Genomic analyses of DNA transformation and penicillin resistance in Streptococcus pneumoniae clinical isolates.

Alterations in penicillin-binding proteins, the target enzymes for β-lactam antibiotics, are recognized as primary penicillin resistance mechanisms in Streptococcus pneumoniae. Few studies have analyzed penicillin resistance at the genome scale, however, and we report the sequencing of S. pneumoniae R6 transformants generated while reconstructing the penicillin resistance phenotypes from three penicillin-resistant clinical isolates by serial genome transformation.
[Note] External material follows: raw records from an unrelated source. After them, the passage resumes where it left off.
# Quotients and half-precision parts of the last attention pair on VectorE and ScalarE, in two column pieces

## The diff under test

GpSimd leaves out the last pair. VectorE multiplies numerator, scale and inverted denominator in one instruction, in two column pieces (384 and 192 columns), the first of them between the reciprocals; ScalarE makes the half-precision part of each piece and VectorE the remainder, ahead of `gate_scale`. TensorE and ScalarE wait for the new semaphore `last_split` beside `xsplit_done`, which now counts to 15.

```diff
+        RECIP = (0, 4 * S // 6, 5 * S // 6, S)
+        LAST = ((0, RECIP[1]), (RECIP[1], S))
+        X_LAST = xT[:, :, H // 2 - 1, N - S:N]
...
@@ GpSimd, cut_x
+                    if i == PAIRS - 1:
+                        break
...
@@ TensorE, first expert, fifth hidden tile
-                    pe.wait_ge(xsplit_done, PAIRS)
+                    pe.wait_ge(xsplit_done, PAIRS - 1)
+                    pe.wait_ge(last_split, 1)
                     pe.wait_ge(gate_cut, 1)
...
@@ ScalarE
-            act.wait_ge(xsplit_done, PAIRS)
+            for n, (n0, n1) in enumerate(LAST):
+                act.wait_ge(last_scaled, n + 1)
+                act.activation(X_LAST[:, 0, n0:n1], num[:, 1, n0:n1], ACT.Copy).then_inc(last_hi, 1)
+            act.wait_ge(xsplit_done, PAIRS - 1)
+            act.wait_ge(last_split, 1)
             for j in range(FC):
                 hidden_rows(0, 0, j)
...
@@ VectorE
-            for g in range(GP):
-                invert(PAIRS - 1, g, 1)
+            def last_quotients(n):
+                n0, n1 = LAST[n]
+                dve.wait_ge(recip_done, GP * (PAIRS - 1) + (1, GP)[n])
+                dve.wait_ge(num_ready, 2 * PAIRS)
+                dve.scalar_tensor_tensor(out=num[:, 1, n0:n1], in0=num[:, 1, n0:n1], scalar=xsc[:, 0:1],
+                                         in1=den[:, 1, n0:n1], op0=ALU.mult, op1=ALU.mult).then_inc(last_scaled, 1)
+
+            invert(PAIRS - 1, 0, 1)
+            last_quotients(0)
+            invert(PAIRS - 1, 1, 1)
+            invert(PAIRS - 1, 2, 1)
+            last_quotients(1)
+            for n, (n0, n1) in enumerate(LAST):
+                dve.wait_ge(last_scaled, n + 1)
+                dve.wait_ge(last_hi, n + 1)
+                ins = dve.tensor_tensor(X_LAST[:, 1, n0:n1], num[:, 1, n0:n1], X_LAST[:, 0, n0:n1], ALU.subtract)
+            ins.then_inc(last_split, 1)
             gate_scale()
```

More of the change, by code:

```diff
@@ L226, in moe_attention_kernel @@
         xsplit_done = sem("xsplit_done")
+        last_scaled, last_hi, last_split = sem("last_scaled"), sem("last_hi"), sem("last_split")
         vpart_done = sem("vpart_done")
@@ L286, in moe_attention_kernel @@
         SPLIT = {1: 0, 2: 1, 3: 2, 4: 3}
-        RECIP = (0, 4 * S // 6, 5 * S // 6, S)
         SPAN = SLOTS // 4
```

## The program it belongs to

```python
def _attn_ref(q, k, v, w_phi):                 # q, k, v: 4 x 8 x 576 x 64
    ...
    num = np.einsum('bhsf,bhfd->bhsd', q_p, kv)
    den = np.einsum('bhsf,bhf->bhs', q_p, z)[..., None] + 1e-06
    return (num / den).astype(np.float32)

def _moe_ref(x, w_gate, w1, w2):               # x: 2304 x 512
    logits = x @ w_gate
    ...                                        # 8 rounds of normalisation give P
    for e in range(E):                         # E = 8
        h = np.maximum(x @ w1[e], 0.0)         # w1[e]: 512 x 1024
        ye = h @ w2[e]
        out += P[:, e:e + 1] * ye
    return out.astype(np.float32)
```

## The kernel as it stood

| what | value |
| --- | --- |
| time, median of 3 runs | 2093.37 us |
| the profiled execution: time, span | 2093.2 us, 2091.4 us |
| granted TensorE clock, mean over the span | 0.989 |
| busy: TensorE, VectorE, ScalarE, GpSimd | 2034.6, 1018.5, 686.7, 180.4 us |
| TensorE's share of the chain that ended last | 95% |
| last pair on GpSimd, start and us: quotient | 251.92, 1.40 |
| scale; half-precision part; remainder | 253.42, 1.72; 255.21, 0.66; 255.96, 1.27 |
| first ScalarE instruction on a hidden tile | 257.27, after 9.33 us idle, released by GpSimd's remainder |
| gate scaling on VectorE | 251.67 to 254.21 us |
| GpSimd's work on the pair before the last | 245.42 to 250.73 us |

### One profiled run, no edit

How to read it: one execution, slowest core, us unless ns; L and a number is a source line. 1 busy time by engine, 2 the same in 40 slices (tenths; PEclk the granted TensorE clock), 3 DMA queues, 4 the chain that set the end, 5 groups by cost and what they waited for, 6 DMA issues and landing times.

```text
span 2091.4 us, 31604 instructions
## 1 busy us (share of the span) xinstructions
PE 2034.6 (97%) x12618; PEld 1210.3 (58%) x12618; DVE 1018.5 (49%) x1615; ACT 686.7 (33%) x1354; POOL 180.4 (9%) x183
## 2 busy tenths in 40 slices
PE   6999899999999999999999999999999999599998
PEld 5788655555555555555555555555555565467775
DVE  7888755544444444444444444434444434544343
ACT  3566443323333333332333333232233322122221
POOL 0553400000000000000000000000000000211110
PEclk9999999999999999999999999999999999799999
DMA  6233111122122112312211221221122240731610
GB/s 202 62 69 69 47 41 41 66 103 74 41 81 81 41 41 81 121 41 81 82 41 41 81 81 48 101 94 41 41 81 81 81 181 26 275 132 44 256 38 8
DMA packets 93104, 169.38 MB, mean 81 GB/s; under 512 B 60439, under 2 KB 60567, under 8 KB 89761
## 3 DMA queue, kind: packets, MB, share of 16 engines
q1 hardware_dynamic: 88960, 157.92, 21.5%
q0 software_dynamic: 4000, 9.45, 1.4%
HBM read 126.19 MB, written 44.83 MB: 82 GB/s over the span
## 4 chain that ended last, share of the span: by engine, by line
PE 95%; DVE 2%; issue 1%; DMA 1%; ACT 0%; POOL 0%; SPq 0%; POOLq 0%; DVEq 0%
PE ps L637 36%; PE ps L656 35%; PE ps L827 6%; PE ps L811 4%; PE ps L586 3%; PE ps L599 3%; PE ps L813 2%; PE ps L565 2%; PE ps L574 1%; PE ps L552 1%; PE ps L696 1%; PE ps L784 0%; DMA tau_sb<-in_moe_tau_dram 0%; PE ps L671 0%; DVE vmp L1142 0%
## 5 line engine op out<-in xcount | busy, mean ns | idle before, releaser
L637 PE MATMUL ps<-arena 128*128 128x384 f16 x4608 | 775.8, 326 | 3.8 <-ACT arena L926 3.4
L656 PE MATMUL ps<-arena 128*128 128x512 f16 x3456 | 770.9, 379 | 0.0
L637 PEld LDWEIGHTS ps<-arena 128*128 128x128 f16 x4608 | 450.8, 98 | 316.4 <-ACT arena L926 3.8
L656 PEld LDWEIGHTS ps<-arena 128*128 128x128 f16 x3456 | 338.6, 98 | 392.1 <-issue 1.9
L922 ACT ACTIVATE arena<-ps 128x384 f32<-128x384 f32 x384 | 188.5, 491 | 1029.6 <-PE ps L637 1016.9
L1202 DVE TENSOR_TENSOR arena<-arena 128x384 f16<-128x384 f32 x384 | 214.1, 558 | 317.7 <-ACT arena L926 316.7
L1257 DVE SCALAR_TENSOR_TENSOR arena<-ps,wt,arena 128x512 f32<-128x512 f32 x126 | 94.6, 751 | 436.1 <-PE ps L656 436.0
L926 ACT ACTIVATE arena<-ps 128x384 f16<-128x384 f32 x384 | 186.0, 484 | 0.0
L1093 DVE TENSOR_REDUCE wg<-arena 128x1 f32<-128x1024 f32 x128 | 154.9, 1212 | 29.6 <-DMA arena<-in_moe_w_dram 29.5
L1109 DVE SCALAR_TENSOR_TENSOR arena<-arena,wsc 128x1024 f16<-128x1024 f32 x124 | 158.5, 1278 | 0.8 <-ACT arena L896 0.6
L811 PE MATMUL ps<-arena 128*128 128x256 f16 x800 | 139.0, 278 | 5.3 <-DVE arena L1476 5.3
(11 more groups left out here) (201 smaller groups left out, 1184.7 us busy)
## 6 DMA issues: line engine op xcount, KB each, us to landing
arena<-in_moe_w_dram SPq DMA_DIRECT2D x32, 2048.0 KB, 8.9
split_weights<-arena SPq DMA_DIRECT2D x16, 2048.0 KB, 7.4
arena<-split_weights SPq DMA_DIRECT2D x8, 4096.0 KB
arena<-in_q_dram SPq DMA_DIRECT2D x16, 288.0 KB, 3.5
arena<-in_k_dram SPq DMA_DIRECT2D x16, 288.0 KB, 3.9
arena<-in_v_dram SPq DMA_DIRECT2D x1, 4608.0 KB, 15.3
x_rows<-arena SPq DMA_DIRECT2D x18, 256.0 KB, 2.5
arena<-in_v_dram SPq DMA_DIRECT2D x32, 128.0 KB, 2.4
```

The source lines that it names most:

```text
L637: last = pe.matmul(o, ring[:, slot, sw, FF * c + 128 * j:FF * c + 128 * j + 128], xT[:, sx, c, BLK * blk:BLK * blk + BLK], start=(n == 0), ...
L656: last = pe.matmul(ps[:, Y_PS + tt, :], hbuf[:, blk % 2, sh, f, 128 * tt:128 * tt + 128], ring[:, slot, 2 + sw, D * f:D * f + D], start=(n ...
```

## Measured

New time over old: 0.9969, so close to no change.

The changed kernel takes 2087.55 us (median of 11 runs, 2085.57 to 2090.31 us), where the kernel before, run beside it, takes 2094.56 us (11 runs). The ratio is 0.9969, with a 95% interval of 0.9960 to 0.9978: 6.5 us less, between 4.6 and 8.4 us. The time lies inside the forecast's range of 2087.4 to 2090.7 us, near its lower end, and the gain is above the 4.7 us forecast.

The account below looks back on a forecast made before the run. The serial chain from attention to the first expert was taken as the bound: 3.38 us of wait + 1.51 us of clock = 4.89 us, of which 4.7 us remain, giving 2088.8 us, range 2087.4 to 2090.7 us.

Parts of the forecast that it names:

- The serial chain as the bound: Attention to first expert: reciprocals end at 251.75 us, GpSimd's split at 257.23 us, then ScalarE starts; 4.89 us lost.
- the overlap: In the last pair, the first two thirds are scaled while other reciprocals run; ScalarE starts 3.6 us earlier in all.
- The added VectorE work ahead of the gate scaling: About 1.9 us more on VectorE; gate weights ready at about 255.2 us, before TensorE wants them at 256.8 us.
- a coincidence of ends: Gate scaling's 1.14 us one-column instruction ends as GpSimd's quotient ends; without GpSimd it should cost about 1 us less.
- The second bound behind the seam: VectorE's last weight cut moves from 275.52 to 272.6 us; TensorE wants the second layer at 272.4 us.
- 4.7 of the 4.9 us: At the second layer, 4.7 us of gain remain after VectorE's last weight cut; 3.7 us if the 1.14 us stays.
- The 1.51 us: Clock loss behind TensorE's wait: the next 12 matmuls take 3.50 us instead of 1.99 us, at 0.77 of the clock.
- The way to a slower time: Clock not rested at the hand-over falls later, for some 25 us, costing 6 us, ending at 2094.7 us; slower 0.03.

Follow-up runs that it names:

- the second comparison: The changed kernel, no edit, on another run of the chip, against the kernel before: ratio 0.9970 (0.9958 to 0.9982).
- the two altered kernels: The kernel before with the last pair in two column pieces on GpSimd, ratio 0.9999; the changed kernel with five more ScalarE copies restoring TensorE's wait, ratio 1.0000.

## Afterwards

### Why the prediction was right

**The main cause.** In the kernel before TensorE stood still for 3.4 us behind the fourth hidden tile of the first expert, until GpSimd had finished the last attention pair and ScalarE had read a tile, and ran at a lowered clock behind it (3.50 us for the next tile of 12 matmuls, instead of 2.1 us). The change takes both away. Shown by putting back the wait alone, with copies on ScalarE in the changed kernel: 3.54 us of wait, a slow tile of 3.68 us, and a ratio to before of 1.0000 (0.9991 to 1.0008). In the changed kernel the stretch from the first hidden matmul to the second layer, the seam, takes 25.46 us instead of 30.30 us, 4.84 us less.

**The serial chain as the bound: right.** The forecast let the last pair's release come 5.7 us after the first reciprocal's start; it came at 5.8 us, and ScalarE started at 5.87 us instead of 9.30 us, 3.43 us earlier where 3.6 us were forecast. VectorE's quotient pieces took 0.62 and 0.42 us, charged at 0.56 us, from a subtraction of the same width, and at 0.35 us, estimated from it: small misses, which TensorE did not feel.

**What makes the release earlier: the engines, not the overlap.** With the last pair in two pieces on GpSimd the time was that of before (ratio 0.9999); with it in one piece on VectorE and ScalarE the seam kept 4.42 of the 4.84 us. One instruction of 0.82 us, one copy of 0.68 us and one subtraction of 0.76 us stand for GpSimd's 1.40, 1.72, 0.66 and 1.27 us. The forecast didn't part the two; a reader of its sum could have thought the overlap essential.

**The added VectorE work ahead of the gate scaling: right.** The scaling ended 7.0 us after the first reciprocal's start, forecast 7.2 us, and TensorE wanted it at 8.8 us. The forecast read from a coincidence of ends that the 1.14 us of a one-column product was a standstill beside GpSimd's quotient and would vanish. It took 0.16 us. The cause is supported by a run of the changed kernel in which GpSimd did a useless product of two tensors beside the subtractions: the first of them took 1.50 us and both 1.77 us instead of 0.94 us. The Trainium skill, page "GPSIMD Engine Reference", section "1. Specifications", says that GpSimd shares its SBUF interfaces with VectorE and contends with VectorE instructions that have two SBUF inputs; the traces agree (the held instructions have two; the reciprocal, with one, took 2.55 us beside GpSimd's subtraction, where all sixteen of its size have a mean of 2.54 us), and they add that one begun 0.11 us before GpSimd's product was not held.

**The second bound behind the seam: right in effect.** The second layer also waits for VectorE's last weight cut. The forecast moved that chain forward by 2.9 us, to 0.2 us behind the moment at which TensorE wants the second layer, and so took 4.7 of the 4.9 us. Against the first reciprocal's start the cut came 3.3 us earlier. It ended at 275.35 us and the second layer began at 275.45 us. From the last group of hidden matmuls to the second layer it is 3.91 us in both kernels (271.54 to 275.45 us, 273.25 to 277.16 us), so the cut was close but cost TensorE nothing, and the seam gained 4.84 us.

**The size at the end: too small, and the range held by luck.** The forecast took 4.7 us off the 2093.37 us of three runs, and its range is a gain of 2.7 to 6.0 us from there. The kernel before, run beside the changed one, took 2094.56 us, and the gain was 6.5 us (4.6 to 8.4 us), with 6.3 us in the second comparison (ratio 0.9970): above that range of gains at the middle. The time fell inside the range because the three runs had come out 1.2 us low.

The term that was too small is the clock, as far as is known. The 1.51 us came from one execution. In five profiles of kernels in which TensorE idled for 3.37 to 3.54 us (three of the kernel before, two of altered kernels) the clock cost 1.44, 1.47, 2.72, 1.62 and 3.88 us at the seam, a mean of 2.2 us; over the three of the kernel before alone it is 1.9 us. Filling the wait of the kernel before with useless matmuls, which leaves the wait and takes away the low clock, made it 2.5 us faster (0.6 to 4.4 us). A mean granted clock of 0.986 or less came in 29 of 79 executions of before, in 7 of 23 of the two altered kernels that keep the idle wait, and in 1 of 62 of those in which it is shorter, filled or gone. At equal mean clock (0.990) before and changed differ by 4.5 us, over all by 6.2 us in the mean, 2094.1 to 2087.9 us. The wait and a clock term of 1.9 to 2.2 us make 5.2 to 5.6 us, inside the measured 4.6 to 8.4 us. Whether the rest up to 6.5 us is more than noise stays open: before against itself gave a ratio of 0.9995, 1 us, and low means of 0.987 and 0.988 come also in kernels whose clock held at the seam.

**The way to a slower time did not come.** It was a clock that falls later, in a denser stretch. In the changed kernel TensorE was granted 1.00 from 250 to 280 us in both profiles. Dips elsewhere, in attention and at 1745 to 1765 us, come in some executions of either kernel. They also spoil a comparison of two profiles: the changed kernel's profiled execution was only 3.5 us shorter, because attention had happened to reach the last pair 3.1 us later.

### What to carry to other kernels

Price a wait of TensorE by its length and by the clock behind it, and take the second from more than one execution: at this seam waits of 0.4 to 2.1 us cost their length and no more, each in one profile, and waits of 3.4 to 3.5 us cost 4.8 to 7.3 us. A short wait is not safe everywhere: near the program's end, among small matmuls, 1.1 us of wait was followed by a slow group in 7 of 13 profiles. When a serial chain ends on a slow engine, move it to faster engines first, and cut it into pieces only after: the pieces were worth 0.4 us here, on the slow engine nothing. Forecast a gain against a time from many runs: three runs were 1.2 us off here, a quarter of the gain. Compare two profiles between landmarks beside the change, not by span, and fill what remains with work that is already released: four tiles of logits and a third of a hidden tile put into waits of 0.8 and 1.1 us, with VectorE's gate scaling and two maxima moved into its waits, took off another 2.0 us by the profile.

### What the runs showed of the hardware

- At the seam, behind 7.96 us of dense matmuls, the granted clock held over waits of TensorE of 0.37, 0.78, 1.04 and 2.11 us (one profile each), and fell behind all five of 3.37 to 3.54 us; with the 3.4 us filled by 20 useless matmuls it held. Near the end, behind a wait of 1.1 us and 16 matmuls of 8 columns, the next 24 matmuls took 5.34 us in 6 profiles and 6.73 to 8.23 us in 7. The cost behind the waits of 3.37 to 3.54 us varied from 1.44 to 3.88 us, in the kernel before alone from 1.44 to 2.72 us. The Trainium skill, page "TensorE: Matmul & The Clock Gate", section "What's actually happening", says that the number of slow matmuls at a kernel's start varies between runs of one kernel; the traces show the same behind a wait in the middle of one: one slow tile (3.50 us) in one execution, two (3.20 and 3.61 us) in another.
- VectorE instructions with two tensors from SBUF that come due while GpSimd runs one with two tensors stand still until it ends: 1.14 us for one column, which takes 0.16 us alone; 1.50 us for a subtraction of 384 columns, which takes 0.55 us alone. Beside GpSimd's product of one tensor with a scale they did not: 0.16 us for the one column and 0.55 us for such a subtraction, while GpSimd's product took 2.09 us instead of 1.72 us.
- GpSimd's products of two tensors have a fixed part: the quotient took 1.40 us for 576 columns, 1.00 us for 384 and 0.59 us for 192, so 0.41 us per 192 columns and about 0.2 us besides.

The genome sequences of the three last-level transformants T2-18209, T5-1983, and T3-55938 revealed that 16.2 kb, 82.7 kb, and 137.2 kb of their genomes had been replaced with 5, 20, and 37 recombinant sequence segments derived from their respective parental clinical isolates, documenting the extent of DNA transformation between strains. A role in penicillin resistance was confirmed for some of the mutations identified in the transformants. Several multiple recombination events were also found to have happened at single loci coding for penicillin-binding proteins (PBPs) that increase resistance. Sequencing of the transformants with MICs for penicillin similar to those of the parent clinical strains confirmed the importance of mosaic PBP2x, -2b, and -1a as a driving force in penicillin resistance. A role in resistance for mosaic PBP2a was also observed for two of the resistant clinical isolates.